The FDA’s excellent move on arsenic drugs in chickens

For years, as Tom Philpott recounts on his new food and agriculture blog for Mother Jones, public health advocates have fretted about the use of arsenic-containing drugs to kill intestinal parasites and promote growth in chickens.

One such drug is roxarsone, made by Pfizer. Its arsenic is in the organic (carbon-containing) form, which is less toxic than the inorganic form.

But, as the New York Times explained, evidence has been accumulating that the organic form can change into the more toxic, inorganic form, a known carcinogen.

As reported in Food Safety News,  the Center for Food Safety, the Institute for Agriculture and Trade Policy, and several other consumer and agriculture groups petitioned FDA to ban the drug three years ago.

Last week, the FDA announced that the agency had done its own feeding tests.  Chickens fed organic roxarsone had higher levels of inorganic arsenic in their tissues.  The FDA got Pfizer to “voluntarily” withdraw the drug from the market.

The surprise here is not the FDA’s delay in dealing with this drug.  The big surprise is that the FDA did its own testing.  As the Times put it:

The F.D.A. once routinely conducted its own studies of animal and human drugs, but limited budgets led the agency to eliminate much of its scientific and laboratory capacity over the years. The roxarsone study is a triumph for agency scientists but one unlikely to be repeated very often. The agency asked for $183 million in additional funds for food safety efforts next year, but House Republicans have instead proposed cutting $87 million.

Drug companies cannot be expected to do their own testing if there is any chance that the tests will show something not in their best interest.  If independent federal agencies don’t do these kinds of studies, who will?

I can remember when the FDA housed a group of researchers doing outstanding work on food allergies in the 1990s.  The FDA closed down that lab when it was given additional responsibilities by Congress with no additional funding.

The FDA is a public health agency.  Its job is to protect the public against unsafe food contaminated with bacteria or antibiotics such as roxarsone.  The agency gets high marks for taking this on.  And Congress needs to support the FDA’s research mission.

 

Dec 13 2010

FDA says 29 million pounds of antibiotics used in food animals last year

I was interested to read FoodSafetyNews this morning and learn about the FDA’s new count of the number and pounds of antibiotics used to promote the growth of farm animals used as food.

Because this is the first time the FDA’s Center for Veterinary Medicine has produced such a count, it is not possible to say whether the numbers are going up or down.  But the agency is now requiring meat producers to report on antibiotic use so we now have a baseline for measuring progress.

The FDA has been concerned about the use and misuse of animal antibiotics for some time now, so much so that in June it issued guidance on The Judicious Use of Medically Important Antimicrobial Drugs in Food-Producing Animals.

In the Federal Register notice announcing the guidance, the FDA explains:

Misuse and overuse of antimicrobial drugs creates selective evolutionary pressure that enables antimicrobial resistant bacteria to increase in numbers more rapidly than antimicrobial susceptible bacteria and thus increases the opportunity for
individuals to become infected by resistant bacteria. Because antimicrobial drug use contributes to the emergence of drug resistant organisms, these important drugs must be used judiciously in both animal and human medicine to slow the development of resistance. Using these drugs judiciously means that unnecessary or inappropriate use should be avoided….

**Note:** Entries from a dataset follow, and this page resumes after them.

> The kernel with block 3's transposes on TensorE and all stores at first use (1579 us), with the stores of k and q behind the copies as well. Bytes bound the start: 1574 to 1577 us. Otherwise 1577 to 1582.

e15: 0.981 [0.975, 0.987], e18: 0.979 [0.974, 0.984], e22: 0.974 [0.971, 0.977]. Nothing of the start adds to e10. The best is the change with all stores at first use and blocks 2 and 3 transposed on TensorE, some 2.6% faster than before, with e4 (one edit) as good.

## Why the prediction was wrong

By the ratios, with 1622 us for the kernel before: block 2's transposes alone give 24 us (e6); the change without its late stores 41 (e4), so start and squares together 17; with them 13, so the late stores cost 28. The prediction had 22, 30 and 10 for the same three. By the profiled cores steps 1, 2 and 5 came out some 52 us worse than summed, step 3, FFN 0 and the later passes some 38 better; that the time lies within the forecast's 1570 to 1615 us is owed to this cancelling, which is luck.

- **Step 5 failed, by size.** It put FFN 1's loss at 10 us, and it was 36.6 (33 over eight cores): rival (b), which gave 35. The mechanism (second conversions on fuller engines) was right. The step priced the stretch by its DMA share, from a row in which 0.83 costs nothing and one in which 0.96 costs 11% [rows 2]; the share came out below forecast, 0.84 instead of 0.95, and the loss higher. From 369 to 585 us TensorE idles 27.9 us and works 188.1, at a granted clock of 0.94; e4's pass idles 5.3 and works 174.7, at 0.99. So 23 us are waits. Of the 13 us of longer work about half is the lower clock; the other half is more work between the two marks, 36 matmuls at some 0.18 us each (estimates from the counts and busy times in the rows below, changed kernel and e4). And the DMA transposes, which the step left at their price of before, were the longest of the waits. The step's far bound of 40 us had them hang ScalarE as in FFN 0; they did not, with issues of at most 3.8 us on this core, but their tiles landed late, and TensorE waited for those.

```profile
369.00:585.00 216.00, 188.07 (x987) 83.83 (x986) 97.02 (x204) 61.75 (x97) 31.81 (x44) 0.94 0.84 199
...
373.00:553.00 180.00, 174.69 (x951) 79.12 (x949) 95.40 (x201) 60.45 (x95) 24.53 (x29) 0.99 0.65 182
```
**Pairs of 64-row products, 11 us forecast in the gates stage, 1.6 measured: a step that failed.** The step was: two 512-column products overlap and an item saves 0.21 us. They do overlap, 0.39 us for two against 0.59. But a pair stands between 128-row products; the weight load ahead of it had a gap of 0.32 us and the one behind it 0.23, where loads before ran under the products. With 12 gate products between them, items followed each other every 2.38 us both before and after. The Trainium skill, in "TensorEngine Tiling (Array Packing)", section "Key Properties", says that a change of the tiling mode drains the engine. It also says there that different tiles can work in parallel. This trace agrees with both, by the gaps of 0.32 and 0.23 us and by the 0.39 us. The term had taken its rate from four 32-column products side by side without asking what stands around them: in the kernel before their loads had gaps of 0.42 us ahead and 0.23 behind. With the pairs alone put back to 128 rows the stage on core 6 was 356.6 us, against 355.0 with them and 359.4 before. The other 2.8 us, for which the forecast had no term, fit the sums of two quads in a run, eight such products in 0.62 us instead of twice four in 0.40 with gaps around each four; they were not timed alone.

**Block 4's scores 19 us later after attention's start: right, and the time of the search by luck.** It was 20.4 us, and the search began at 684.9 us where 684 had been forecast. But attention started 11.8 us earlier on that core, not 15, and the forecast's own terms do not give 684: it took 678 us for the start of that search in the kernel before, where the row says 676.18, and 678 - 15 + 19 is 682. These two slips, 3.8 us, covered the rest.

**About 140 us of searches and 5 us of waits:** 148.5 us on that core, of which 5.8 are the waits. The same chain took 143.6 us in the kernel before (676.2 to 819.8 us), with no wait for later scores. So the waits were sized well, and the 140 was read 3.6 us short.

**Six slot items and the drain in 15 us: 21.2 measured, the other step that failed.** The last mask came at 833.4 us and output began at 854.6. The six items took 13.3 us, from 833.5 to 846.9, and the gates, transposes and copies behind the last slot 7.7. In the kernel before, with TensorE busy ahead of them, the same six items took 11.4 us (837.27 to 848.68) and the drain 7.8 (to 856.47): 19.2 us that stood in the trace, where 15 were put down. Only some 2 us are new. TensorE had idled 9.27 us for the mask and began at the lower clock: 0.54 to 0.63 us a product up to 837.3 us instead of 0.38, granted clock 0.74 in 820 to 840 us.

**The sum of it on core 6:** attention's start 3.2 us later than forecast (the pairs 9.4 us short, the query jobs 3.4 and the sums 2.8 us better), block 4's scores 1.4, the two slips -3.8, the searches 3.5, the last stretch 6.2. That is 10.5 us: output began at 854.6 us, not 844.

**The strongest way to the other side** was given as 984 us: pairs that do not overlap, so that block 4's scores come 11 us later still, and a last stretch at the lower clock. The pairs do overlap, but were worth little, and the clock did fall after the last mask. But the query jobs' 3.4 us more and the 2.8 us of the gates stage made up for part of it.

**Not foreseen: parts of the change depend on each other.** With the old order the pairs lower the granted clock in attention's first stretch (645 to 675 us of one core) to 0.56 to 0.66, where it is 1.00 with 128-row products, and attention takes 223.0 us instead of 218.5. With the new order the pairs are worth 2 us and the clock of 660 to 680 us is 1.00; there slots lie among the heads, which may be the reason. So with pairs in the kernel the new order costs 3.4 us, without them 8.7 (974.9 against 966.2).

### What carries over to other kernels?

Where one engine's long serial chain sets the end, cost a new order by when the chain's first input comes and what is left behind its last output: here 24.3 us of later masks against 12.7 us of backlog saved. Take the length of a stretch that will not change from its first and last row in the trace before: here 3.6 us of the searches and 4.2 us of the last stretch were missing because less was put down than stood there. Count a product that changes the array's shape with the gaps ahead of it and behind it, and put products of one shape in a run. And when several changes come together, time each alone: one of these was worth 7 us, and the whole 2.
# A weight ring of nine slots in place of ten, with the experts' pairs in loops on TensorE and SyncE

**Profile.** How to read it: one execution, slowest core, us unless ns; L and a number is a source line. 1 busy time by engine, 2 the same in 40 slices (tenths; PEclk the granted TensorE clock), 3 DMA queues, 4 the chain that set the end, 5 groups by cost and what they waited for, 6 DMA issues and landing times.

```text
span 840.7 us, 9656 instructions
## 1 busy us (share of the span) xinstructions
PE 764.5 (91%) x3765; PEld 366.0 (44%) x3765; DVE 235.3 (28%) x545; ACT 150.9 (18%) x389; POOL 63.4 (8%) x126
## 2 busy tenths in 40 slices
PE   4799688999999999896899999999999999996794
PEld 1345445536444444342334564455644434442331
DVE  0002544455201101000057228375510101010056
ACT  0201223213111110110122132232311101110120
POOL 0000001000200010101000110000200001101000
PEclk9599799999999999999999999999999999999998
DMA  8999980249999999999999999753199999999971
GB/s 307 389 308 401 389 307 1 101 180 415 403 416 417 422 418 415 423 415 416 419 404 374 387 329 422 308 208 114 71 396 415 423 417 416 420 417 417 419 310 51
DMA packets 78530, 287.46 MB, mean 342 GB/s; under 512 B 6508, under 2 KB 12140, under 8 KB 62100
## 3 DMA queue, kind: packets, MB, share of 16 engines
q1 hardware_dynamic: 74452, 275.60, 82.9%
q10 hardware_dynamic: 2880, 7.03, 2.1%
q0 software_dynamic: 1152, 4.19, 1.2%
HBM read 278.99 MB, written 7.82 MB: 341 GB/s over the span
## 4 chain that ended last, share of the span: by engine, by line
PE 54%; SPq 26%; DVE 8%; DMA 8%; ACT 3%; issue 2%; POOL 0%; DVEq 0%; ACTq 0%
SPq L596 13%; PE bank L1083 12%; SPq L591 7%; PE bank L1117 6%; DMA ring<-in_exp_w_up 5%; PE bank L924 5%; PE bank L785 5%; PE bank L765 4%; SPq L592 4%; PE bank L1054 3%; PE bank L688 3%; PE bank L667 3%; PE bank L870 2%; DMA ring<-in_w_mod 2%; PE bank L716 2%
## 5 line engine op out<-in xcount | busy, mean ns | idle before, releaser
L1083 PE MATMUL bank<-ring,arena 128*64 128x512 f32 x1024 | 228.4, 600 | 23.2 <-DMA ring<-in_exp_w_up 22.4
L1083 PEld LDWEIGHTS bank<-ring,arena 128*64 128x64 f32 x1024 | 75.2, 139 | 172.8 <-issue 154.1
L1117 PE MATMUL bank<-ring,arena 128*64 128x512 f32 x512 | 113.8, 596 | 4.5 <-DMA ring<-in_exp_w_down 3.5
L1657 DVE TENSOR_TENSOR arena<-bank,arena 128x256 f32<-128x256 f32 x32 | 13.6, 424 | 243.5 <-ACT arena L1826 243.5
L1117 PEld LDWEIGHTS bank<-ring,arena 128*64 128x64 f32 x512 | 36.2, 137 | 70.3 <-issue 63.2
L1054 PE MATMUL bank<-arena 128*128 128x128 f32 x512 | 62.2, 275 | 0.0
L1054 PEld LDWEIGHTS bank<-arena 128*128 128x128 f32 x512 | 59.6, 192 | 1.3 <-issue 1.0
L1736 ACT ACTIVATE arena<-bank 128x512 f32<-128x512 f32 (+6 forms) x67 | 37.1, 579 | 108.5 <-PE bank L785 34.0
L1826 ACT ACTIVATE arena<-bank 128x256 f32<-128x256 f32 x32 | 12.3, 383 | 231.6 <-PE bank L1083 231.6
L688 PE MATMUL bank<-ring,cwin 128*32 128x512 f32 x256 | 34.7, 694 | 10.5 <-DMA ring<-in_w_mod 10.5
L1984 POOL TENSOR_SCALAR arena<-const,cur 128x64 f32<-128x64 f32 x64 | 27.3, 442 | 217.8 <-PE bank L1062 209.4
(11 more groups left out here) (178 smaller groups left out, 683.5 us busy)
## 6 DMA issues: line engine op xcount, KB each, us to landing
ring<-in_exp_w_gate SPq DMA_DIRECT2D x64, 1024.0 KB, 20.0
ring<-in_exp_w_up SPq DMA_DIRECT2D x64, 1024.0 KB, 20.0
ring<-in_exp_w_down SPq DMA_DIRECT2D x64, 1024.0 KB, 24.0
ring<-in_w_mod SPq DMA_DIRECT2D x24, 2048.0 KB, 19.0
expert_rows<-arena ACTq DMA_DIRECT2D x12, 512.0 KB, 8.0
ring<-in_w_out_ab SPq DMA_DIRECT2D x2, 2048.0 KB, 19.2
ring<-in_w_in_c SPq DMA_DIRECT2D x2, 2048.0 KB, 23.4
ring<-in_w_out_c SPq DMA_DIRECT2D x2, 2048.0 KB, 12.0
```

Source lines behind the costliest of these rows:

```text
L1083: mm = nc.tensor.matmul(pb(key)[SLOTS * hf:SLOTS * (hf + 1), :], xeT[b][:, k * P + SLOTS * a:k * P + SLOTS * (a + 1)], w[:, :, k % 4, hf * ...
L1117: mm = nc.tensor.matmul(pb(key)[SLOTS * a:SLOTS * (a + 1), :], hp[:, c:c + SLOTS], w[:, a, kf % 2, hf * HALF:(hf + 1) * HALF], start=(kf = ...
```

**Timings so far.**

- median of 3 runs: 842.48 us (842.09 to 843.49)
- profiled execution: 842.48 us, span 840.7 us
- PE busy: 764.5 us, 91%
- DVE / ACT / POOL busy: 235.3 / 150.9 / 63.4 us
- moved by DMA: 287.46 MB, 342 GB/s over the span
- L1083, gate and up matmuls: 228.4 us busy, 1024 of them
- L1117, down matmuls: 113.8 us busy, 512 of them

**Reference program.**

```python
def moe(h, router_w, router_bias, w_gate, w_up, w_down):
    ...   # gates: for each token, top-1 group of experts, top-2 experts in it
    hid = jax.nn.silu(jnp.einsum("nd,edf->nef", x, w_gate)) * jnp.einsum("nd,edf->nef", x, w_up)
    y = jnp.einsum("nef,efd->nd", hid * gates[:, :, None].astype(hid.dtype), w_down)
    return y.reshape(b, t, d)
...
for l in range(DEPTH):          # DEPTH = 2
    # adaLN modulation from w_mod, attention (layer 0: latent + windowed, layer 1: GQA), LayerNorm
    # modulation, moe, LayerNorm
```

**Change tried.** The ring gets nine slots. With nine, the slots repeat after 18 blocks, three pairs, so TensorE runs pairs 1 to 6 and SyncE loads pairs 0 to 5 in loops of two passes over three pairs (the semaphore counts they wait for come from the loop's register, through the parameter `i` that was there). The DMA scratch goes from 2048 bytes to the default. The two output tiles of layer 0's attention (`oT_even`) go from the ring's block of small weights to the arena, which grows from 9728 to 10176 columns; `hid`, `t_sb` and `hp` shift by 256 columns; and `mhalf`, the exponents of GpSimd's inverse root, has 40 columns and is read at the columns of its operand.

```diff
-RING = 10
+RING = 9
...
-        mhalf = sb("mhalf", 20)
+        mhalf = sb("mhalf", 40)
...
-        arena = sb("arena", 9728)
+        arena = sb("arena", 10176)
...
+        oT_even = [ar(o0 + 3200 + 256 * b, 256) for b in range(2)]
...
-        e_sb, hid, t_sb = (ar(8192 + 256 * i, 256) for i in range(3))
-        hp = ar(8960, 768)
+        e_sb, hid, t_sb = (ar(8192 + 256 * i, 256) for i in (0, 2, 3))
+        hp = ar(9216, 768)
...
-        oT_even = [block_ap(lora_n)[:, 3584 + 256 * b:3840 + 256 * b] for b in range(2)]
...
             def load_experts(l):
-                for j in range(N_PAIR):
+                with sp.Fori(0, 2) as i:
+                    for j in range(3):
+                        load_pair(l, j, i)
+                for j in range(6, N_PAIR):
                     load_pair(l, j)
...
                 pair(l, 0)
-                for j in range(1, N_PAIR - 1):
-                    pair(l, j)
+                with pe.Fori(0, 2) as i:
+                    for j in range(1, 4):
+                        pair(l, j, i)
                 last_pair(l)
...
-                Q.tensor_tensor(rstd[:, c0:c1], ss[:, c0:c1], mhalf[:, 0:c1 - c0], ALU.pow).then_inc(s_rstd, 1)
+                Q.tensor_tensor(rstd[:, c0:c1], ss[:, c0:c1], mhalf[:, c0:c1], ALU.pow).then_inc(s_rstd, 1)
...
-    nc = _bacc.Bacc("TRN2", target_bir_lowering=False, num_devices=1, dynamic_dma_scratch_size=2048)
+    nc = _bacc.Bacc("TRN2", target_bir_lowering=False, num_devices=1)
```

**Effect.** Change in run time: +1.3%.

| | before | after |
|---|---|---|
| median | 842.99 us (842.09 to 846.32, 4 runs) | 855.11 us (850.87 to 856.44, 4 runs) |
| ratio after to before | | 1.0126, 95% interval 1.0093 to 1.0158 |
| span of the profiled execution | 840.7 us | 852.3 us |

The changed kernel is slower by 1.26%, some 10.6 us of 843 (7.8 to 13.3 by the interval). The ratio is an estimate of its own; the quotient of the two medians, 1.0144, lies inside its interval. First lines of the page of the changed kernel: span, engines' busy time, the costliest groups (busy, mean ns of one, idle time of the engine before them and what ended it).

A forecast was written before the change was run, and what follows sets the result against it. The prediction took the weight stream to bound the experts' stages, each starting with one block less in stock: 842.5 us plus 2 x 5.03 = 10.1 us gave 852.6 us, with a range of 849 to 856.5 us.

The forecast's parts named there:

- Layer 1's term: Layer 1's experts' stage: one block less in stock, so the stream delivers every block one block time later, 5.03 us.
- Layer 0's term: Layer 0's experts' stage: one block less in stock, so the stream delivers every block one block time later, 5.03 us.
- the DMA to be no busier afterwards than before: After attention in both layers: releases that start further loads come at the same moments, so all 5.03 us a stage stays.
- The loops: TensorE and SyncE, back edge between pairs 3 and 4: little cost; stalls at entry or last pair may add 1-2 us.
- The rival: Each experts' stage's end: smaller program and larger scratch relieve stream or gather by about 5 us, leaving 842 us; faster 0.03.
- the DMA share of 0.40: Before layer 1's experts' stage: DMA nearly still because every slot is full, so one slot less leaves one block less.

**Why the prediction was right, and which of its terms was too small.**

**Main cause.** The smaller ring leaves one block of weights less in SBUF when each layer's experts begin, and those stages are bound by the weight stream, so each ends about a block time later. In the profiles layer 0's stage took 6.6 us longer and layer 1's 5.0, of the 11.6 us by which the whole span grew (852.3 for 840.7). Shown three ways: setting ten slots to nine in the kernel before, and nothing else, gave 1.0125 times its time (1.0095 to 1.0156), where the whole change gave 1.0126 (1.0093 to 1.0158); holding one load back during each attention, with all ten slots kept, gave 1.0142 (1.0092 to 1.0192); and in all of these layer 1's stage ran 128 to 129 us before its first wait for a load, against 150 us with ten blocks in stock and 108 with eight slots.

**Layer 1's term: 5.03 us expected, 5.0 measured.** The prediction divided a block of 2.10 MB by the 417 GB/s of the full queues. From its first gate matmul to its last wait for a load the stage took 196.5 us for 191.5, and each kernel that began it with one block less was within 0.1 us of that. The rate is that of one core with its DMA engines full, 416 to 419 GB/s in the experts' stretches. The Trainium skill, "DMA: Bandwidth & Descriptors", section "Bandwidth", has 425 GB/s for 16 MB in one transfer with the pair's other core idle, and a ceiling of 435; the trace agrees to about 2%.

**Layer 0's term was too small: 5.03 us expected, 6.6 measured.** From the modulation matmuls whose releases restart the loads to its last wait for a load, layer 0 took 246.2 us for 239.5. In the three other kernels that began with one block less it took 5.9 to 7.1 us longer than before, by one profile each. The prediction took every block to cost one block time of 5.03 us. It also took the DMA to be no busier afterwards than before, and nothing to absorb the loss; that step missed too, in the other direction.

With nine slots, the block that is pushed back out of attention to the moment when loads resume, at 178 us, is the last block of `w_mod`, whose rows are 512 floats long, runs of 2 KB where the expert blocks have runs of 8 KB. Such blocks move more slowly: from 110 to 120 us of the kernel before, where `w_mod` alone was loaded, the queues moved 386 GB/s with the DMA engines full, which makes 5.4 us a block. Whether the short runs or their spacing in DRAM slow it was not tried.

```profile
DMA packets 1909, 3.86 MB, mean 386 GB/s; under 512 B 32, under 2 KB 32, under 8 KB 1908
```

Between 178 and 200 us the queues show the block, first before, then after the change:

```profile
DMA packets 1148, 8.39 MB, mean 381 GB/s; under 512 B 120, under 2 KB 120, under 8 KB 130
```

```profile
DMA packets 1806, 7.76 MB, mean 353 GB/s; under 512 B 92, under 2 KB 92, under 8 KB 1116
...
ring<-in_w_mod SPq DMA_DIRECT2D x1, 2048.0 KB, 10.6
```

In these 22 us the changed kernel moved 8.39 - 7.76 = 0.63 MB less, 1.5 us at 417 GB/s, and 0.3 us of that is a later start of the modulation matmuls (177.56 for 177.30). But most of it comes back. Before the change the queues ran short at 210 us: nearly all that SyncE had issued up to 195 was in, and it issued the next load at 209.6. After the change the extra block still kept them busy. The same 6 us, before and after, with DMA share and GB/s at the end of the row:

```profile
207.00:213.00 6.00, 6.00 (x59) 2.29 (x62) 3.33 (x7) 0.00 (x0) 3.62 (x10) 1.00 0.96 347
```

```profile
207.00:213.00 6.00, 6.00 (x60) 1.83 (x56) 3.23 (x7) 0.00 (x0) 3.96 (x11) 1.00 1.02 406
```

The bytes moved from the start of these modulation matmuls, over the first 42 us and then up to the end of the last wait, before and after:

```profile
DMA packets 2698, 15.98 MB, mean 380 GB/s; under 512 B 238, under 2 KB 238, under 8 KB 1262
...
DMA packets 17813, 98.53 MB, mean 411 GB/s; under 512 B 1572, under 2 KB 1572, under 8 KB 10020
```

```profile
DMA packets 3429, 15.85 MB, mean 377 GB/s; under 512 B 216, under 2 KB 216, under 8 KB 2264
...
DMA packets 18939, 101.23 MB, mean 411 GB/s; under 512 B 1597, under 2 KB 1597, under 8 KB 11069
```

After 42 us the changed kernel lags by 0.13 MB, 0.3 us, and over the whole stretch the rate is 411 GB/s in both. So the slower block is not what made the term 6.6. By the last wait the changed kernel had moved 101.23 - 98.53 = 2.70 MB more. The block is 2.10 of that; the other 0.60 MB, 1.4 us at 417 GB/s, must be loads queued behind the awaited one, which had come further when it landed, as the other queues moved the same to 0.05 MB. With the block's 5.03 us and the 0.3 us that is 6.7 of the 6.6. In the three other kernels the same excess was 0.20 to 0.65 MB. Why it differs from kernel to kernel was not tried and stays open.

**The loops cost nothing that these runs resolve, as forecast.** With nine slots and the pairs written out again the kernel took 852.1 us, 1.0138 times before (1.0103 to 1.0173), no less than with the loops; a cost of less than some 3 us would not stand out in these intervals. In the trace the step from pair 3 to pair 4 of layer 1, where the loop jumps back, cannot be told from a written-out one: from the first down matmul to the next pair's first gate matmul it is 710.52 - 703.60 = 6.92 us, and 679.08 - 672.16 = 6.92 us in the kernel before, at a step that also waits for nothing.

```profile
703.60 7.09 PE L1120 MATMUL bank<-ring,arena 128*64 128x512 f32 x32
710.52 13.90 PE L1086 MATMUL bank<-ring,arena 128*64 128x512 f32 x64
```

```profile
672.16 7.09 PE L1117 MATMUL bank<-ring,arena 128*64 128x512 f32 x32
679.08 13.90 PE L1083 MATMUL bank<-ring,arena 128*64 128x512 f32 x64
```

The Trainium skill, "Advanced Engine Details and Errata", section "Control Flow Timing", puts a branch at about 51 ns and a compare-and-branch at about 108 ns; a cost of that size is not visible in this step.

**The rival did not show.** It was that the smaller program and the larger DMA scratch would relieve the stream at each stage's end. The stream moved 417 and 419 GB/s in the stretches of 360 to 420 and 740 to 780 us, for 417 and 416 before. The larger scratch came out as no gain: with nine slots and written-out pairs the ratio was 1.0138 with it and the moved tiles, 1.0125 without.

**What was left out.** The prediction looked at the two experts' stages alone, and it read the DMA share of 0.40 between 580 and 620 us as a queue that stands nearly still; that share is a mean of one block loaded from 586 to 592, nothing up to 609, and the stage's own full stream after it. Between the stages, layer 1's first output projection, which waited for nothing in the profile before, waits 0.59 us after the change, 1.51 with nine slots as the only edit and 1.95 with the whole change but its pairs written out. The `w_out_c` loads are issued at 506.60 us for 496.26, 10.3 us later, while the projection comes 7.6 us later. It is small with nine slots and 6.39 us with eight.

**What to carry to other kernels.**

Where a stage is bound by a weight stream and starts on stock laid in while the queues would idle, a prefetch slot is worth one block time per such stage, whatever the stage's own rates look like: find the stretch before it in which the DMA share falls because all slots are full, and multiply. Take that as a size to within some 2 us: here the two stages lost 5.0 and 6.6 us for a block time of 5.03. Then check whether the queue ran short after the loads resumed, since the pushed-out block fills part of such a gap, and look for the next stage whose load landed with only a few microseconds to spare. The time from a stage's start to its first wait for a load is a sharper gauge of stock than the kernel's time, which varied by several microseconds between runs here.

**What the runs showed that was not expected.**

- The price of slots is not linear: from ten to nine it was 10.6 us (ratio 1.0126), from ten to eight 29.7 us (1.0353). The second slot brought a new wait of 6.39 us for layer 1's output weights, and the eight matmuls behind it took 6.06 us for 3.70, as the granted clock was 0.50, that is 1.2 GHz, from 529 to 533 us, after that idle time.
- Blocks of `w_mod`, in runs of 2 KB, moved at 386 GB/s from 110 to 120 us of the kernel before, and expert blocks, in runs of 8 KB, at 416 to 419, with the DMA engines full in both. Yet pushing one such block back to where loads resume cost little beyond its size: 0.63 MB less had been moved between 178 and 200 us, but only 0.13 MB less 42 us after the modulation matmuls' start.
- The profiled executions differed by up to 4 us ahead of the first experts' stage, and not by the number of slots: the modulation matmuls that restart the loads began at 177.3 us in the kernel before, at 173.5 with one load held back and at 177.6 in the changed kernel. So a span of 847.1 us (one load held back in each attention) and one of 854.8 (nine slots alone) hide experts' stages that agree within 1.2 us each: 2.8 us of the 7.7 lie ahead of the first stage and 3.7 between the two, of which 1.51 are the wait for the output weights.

In regard to the use of antimicrobial drugs in animals, concerns have been raised by the public and components of the scientific and public health communities that a significant contributing factor to antimicrobial resistance is the use of medically important antimicrobial drugs in foodproducing animals for production or growth-enhancing purposes.

The overuse of antibiotics in farm animal production was a key focus of the 2009 report of the Pew Commission on Industrial Farm Animal Production. Our conclusion: the overuse of antibiotics in animal agriculture is an enormous risk to public health and should be stopped.

The FDA report may be short and issued without comment, but it is a sign that the FDA is taking steps to address this serious public health problem.

Jul 16 2010

Food safety roundup

I’ve been collecting items on food safety for the last week or two. Here’s a roundup for a quiet Friday in July:

Antibiotics in animal agriculture

     USA Today does great editorial point/counterpoints and here is one from July 12 on use of antibiotics as growth promoters or as  prophylactics in farm animals and poultry.  This selects for antibiotic-resistant bacteria.   If we get infected with antibiotic-resistant bacteria, too bad for us. 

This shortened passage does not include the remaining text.